Instructions for the task: The expected answer is every line of the material that contains the word "adds".

Supplied entries:

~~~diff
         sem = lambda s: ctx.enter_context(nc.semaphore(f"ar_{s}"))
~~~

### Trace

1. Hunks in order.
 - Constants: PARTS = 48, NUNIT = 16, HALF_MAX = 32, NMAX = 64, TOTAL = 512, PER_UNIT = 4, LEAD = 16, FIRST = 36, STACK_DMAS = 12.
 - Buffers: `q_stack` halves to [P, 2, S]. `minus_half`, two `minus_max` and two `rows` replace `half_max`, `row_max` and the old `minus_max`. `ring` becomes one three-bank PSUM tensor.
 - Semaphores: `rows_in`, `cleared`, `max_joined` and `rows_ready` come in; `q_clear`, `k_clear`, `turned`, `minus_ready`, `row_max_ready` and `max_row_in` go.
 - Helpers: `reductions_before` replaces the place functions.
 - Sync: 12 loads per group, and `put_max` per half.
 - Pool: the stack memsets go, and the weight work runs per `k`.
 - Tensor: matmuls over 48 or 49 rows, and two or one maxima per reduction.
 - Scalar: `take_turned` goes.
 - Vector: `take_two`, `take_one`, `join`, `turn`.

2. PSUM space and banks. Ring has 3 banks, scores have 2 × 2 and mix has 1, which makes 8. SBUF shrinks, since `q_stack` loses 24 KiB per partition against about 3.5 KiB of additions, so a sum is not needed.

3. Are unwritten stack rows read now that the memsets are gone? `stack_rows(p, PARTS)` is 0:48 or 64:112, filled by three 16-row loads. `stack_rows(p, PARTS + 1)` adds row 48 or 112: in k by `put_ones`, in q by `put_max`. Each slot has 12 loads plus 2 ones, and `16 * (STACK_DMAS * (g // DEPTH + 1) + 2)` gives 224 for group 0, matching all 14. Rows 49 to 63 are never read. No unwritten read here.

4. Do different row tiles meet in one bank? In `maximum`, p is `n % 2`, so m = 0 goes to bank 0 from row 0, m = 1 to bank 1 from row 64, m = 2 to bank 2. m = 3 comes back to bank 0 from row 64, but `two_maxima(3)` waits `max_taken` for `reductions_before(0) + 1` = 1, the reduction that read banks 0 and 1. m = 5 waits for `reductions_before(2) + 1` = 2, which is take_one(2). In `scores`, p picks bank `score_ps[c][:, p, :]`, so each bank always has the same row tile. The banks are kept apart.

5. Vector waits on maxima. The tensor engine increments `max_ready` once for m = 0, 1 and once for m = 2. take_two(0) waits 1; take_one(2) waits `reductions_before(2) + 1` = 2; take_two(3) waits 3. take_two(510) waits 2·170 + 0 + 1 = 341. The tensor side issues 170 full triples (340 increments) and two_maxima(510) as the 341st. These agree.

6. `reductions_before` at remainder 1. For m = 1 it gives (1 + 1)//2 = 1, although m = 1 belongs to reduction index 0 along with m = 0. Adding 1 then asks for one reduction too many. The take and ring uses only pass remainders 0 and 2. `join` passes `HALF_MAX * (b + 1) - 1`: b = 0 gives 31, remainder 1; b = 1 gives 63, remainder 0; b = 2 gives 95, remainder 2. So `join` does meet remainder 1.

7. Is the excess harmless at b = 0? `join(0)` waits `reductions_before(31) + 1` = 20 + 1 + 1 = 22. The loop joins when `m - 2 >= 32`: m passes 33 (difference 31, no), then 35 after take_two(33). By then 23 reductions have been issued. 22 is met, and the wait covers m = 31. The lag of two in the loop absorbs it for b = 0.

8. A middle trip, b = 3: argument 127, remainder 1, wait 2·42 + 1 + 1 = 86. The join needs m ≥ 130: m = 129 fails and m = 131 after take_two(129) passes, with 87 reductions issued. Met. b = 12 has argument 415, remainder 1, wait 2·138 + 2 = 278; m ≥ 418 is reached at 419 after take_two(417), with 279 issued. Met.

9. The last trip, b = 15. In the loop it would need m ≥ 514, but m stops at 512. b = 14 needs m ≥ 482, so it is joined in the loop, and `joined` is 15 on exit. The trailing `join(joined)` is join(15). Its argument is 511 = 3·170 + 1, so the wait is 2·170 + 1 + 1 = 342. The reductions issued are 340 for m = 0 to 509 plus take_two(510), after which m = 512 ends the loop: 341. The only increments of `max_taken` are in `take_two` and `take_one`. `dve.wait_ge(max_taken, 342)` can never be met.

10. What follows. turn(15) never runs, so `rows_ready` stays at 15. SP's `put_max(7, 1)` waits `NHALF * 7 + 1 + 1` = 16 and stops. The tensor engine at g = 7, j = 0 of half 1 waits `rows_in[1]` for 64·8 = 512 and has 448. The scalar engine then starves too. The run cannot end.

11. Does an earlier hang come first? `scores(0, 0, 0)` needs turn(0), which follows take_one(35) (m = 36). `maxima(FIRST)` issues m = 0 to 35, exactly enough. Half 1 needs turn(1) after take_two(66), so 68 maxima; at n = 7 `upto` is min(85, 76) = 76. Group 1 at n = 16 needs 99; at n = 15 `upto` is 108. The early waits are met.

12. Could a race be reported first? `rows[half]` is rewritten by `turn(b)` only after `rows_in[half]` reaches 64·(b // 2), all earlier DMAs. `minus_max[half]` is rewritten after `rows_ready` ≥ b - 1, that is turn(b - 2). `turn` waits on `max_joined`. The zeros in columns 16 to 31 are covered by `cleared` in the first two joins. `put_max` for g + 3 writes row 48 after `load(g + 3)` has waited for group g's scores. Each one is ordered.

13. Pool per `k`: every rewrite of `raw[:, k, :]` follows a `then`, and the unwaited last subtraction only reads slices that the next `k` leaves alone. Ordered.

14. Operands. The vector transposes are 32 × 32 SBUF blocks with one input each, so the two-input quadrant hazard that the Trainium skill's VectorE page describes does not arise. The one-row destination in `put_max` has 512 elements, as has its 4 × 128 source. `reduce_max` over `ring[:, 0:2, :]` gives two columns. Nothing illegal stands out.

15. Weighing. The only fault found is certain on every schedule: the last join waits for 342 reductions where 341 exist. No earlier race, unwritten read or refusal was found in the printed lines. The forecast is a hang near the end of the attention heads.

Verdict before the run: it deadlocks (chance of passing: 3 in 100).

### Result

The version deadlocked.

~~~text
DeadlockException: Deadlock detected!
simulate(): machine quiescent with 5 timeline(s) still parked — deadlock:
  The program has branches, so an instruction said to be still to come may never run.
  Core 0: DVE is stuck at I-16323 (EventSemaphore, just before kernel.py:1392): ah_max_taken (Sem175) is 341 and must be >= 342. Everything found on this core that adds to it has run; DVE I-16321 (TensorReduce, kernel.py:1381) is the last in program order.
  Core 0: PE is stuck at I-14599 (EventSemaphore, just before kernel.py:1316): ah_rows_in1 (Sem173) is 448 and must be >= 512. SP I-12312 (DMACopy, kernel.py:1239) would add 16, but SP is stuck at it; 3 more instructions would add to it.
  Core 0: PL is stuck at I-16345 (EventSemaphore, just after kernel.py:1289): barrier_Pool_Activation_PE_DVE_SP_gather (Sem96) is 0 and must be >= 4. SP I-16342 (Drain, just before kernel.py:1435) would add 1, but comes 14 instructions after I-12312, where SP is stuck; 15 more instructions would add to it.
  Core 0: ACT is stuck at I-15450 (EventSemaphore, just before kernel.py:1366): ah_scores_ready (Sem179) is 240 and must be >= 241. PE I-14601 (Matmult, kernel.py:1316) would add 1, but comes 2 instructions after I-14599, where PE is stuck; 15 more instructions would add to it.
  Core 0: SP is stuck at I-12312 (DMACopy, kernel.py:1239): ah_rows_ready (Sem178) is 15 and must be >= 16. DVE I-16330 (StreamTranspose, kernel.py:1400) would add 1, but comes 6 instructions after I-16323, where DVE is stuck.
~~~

--

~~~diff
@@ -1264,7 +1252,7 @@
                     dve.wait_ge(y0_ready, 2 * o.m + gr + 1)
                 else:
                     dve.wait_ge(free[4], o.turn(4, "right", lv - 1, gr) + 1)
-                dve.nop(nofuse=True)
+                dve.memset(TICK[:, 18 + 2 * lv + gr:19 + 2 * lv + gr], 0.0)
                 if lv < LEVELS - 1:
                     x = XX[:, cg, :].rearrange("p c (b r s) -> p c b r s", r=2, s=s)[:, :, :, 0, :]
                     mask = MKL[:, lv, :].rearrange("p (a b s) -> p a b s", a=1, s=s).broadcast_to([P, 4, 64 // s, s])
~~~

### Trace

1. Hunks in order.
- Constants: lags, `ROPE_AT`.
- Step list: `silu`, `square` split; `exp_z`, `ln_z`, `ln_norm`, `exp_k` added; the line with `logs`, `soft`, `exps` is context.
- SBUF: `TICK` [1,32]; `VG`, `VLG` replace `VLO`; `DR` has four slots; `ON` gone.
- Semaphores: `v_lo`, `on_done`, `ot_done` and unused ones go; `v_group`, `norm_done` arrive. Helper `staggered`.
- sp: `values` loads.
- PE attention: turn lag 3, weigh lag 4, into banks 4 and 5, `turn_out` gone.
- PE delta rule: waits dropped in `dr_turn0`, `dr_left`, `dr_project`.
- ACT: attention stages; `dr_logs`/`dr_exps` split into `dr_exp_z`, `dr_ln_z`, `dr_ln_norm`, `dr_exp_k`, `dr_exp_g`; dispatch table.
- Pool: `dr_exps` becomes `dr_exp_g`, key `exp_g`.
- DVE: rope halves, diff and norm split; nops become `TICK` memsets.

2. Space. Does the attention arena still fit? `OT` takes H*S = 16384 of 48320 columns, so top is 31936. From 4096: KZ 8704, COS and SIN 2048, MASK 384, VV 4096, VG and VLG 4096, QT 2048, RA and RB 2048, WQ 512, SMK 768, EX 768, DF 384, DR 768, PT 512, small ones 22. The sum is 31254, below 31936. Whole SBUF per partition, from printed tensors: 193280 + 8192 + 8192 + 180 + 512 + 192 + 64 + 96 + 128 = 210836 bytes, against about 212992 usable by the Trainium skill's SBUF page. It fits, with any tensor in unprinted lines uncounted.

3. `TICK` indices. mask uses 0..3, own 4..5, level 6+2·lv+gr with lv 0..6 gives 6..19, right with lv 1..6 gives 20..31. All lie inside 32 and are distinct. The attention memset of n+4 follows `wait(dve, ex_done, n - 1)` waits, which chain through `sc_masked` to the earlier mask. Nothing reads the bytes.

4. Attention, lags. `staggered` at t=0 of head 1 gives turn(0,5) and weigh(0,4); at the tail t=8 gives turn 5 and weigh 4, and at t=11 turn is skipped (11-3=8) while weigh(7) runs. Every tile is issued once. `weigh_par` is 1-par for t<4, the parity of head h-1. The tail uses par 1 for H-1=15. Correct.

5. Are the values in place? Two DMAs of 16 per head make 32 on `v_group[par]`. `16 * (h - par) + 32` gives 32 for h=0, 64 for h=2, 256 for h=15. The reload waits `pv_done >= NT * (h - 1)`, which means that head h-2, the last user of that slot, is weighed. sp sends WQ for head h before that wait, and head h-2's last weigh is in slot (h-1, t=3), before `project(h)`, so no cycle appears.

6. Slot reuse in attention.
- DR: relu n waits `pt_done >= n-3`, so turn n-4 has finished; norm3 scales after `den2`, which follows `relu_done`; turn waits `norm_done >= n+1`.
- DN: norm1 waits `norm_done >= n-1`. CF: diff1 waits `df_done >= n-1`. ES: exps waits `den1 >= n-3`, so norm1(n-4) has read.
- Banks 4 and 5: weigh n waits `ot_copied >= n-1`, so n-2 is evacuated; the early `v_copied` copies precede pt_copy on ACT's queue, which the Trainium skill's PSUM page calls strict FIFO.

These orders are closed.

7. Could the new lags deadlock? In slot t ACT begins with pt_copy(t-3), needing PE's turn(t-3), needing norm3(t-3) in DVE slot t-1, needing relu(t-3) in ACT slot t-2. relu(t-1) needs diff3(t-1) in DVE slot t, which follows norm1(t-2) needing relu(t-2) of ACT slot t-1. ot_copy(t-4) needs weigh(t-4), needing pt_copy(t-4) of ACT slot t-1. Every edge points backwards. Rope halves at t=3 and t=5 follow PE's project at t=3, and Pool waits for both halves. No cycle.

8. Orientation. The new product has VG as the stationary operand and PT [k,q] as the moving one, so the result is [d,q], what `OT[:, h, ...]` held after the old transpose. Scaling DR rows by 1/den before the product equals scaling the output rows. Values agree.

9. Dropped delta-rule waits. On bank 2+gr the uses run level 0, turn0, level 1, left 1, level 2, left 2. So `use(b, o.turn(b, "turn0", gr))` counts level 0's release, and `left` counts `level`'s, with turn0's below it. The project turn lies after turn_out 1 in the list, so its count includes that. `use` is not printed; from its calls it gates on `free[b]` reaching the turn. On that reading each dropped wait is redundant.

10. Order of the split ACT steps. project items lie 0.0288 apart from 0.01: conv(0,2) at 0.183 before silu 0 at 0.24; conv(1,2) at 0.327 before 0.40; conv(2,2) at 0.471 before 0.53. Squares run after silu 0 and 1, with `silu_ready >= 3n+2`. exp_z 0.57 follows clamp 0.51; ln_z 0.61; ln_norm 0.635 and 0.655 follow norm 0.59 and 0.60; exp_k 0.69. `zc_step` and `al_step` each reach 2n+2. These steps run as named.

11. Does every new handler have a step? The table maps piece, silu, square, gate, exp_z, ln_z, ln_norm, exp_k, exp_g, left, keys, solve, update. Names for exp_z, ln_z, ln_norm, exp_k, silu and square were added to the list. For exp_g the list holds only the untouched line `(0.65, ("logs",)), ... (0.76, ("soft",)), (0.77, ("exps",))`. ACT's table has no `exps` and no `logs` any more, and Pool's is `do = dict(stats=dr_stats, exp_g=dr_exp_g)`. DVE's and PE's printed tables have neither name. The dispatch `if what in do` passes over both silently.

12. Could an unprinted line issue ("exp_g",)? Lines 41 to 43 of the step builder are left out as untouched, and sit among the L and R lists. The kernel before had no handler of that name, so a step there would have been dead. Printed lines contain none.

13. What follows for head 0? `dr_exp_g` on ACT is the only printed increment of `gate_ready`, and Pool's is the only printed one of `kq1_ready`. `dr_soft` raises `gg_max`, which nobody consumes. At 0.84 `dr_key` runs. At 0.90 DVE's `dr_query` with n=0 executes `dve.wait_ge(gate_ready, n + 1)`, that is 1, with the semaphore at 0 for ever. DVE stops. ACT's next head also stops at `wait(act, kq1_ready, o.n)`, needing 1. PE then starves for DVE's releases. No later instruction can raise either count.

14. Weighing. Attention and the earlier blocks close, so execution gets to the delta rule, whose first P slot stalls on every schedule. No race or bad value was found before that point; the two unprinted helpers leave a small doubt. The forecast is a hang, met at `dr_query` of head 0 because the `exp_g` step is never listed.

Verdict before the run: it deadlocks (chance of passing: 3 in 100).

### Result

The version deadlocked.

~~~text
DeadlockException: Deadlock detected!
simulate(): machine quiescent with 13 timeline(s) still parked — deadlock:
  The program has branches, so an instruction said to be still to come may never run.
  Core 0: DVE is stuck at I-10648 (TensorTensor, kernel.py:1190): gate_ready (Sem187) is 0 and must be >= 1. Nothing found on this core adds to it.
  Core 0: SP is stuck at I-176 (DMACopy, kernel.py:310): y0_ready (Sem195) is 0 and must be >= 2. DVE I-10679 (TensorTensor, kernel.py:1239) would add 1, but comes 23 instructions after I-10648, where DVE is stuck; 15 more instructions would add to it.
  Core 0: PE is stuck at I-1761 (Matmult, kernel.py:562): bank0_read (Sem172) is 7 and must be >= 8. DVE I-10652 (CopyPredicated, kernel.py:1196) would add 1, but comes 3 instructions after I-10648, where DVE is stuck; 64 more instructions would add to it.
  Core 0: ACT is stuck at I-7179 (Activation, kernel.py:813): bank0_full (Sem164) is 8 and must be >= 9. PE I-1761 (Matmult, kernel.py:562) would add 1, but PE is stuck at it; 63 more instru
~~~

---

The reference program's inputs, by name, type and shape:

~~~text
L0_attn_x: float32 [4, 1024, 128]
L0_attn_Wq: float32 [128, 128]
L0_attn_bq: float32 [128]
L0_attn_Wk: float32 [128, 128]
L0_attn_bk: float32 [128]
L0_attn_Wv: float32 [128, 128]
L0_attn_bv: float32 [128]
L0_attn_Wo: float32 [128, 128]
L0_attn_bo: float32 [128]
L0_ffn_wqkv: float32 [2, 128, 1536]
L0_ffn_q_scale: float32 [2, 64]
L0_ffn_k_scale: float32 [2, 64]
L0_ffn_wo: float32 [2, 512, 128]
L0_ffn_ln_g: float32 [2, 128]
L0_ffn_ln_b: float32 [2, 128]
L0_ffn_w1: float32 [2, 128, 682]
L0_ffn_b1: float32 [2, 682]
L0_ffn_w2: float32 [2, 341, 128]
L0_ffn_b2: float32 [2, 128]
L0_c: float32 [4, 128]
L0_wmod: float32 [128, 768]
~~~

Written answer:
3. Are unwritten stack rows read now that the memsets are gone? `stack_rows(p, PARTS)` is 0:48 or 64:112, filled by three 16-row loads. `stack_rows(p, PARTS + 1)` adds row 48 or 112: in k by `put_ones`, in q by `put_max`. Each slot has 12 loads plus 2 ones, and `16 * (STACK_DMAS * (g // DEPTH + 1) + 2)` gives 224 for group 0, matching all 14. Rows 49 to 63 are never read. No unwritten read here.
  Core 0: DVE is stuck at I-16323 (EventSemaphore, just before kernel.py:1392): ah_max_taken (Sem175) is 341 and must be >= 342. Everything found on this core that adds to it has run; DVE I-16321 (TensorReduce, kernel.py:1381) is the last in program order.
  Core 0: DVE is stuck at I-10648 (TensorTensor, kernel.py:1190): gate_ready (Sem187) is 0 and must be >= 1. Nothing found on this core adds to it.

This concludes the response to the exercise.